* ENTRIES SHOWN:
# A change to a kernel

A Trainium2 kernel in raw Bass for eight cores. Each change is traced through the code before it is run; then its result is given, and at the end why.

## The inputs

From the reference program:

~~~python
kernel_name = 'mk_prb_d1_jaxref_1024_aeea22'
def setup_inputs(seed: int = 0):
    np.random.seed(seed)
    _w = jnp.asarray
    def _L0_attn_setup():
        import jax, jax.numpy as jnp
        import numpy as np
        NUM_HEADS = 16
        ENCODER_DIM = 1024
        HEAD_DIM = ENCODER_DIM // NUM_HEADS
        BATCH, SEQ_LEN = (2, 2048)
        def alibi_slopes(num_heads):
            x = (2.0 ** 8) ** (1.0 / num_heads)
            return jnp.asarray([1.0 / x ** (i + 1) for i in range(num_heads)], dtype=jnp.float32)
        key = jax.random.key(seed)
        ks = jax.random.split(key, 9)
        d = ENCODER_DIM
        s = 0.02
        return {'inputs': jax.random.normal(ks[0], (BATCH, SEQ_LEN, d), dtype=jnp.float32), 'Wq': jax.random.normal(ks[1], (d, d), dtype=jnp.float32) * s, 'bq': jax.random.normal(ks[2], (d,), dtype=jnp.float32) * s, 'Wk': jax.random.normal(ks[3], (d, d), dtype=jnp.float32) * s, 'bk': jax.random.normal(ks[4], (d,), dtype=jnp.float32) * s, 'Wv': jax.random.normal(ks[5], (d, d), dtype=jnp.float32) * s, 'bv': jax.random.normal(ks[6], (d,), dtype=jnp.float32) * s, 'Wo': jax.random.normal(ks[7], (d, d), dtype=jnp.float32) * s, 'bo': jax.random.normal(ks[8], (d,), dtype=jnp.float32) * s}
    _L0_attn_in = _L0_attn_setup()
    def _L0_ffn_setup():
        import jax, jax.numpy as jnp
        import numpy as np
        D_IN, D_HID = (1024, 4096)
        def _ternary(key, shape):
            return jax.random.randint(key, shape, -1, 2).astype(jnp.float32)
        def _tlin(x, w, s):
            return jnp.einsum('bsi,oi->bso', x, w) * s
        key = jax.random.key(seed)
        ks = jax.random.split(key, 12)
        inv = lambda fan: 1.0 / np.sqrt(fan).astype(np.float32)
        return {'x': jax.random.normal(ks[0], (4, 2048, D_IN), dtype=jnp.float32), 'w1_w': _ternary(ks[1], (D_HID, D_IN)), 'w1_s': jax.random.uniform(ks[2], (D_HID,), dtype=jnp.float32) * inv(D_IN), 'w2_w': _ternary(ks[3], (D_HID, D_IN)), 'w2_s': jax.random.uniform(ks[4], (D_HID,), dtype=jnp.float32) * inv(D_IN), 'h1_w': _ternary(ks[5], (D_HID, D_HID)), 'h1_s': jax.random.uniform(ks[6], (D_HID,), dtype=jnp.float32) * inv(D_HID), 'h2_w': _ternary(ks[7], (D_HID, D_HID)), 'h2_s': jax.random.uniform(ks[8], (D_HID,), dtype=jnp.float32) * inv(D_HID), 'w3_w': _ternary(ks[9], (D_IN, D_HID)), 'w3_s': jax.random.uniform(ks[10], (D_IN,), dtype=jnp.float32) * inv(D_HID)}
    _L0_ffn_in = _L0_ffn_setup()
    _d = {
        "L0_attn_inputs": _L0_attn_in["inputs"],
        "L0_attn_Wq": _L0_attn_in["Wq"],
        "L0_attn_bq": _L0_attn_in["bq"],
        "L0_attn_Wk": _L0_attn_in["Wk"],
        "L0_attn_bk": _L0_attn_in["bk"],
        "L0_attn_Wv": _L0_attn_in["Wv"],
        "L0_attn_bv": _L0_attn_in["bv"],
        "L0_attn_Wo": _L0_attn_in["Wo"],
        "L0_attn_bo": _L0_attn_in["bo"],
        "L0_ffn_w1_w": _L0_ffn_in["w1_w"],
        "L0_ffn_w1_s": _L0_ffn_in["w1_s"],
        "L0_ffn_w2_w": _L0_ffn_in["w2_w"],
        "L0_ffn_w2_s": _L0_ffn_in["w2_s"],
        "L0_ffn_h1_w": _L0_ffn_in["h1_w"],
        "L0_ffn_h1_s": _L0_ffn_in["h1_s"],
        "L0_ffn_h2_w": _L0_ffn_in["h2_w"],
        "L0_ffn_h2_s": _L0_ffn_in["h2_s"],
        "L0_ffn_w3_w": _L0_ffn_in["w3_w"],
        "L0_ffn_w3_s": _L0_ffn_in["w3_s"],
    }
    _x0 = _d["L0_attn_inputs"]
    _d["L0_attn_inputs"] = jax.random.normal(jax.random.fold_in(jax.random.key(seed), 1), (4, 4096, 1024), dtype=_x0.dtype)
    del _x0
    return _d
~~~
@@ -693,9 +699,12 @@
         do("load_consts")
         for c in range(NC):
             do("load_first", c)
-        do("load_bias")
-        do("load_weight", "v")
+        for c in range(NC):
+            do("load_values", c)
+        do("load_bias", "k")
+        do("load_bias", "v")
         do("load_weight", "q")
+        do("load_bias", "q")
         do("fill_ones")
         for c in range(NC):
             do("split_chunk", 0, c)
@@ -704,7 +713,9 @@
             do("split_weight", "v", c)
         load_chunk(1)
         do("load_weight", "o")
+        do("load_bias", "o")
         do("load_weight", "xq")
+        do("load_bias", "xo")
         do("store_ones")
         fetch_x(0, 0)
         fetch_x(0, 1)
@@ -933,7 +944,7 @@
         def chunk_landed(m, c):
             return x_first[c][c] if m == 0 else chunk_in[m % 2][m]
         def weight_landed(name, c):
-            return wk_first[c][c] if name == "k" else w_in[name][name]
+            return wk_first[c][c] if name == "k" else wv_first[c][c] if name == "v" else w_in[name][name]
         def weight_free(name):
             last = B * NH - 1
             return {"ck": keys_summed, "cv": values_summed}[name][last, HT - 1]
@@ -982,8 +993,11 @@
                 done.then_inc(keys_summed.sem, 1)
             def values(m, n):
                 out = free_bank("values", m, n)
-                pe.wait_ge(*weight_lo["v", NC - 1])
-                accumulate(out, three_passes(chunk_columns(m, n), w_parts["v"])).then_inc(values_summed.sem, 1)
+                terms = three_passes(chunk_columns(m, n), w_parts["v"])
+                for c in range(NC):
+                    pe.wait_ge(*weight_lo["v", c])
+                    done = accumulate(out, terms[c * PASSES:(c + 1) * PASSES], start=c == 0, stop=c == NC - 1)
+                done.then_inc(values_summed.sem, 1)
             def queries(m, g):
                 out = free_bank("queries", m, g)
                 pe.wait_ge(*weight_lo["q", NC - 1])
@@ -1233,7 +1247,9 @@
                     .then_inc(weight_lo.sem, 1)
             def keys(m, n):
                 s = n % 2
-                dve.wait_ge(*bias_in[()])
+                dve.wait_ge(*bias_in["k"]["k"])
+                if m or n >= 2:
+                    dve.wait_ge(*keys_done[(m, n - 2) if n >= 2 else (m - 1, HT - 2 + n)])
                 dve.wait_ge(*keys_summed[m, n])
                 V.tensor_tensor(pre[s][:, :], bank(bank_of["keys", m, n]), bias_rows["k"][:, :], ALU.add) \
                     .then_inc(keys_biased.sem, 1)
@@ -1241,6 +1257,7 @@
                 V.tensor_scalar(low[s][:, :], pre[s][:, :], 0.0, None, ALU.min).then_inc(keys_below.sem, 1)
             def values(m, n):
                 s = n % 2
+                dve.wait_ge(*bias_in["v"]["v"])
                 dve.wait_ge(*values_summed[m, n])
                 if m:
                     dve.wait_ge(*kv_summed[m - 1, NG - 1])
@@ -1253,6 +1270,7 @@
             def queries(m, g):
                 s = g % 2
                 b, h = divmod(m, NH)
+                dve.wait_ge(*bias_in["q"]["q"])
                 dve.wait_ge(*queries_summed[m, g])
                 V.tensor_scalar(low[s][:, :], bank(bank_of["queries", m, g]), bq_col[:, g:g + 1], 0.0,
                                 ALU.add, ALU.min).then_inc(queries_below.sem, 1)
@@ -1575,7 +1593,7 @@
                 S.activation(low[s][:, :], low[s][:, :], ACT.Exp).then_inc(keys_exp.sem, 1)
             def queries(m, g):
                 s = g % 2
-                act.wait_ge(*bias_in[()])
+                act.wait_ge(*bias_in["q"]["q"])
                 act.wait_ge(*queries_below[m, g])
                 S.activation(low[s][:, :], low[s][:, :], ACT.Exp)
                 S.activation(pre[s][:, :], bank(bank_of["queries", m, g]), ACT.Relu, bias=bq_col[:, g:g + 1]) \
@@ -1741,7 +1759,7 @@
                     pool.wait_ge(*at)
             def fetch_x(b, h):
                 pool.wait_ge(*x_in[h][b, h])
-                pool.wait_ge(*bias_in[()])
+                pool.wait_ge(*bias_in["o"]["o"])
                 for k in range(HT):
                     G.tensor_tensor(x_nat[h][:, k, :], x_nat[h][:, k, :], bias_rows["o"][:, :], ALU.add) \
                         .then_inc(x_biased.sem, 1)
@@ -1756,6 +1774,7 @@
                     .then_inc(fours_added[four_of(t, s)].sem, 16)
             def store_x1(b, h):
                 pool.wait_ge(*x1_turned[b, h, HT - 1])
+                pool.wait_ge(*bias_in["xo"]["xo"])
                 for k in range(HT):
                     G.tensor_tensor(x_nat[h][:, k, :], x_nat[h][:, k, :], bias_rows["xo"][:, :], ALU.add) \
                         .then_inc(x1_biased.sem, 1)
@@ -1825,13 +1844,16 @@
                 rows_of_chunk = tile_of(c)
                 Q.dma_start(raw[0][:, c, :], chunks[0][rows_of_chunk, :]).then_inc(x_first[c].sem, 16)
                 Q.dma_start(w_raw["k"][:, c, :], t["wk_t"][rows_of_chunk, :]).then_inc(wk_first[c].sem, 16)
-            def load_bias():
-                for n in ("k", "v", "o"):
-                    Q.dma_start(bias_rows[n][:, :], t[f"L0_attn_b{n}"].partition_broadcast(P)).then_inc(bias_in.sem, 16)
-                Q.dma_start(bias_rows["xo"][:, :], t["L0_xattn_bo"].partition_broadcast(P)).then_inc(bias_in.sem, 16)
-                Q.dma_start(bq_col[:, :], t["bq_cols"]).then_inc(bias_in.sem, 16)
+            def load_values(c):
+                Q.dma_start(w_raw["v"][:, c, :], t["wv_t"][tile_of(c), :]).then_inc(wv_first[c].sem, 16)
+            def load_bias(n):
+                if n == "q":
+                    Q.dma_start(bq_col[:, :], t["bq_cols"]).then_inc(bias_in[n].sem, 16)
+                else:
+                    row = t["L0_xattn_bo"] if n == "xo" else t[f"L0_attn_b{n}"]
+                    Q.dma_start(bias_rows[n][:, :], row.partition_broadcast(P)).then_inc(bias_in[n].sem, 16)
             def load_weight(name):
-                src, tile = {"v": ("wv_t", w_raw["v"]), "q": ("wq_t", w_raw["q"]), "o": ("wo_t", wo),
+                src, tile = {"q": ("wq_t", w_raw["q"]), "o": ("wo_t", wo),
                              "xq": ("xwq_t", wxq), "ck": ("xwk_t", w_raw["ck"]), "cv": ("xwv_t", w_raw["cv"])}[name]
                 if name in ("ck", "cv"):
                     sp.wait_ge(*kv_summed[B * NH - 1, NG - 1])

* YOUR OBJECTIVE:
Would you return each line of the material above, unchanged, from the first one through the line where "ENCODER_DIM = 1024" appears?

* ANSWER SECTION:
# A change to a kernel

A Trainium2 kernel in raw Bass for eight cores. Each change is traced through the code before it is run; then its result is given, and at the end why.

## The inputs

From the reference program:

~~~python
kernel_name = 'mk_prb_d1_jaxref_1024_aeea22'
def setup_inputs(seed: int = 0):
    np.random.seed(seed)
    _w = jnp.asarray
    def _L0_attn_setup():
        import jax, jax.numpy as jnp
        import numpy as np
        NUM_HEADS = 16
        ENCODER_DIM = 1024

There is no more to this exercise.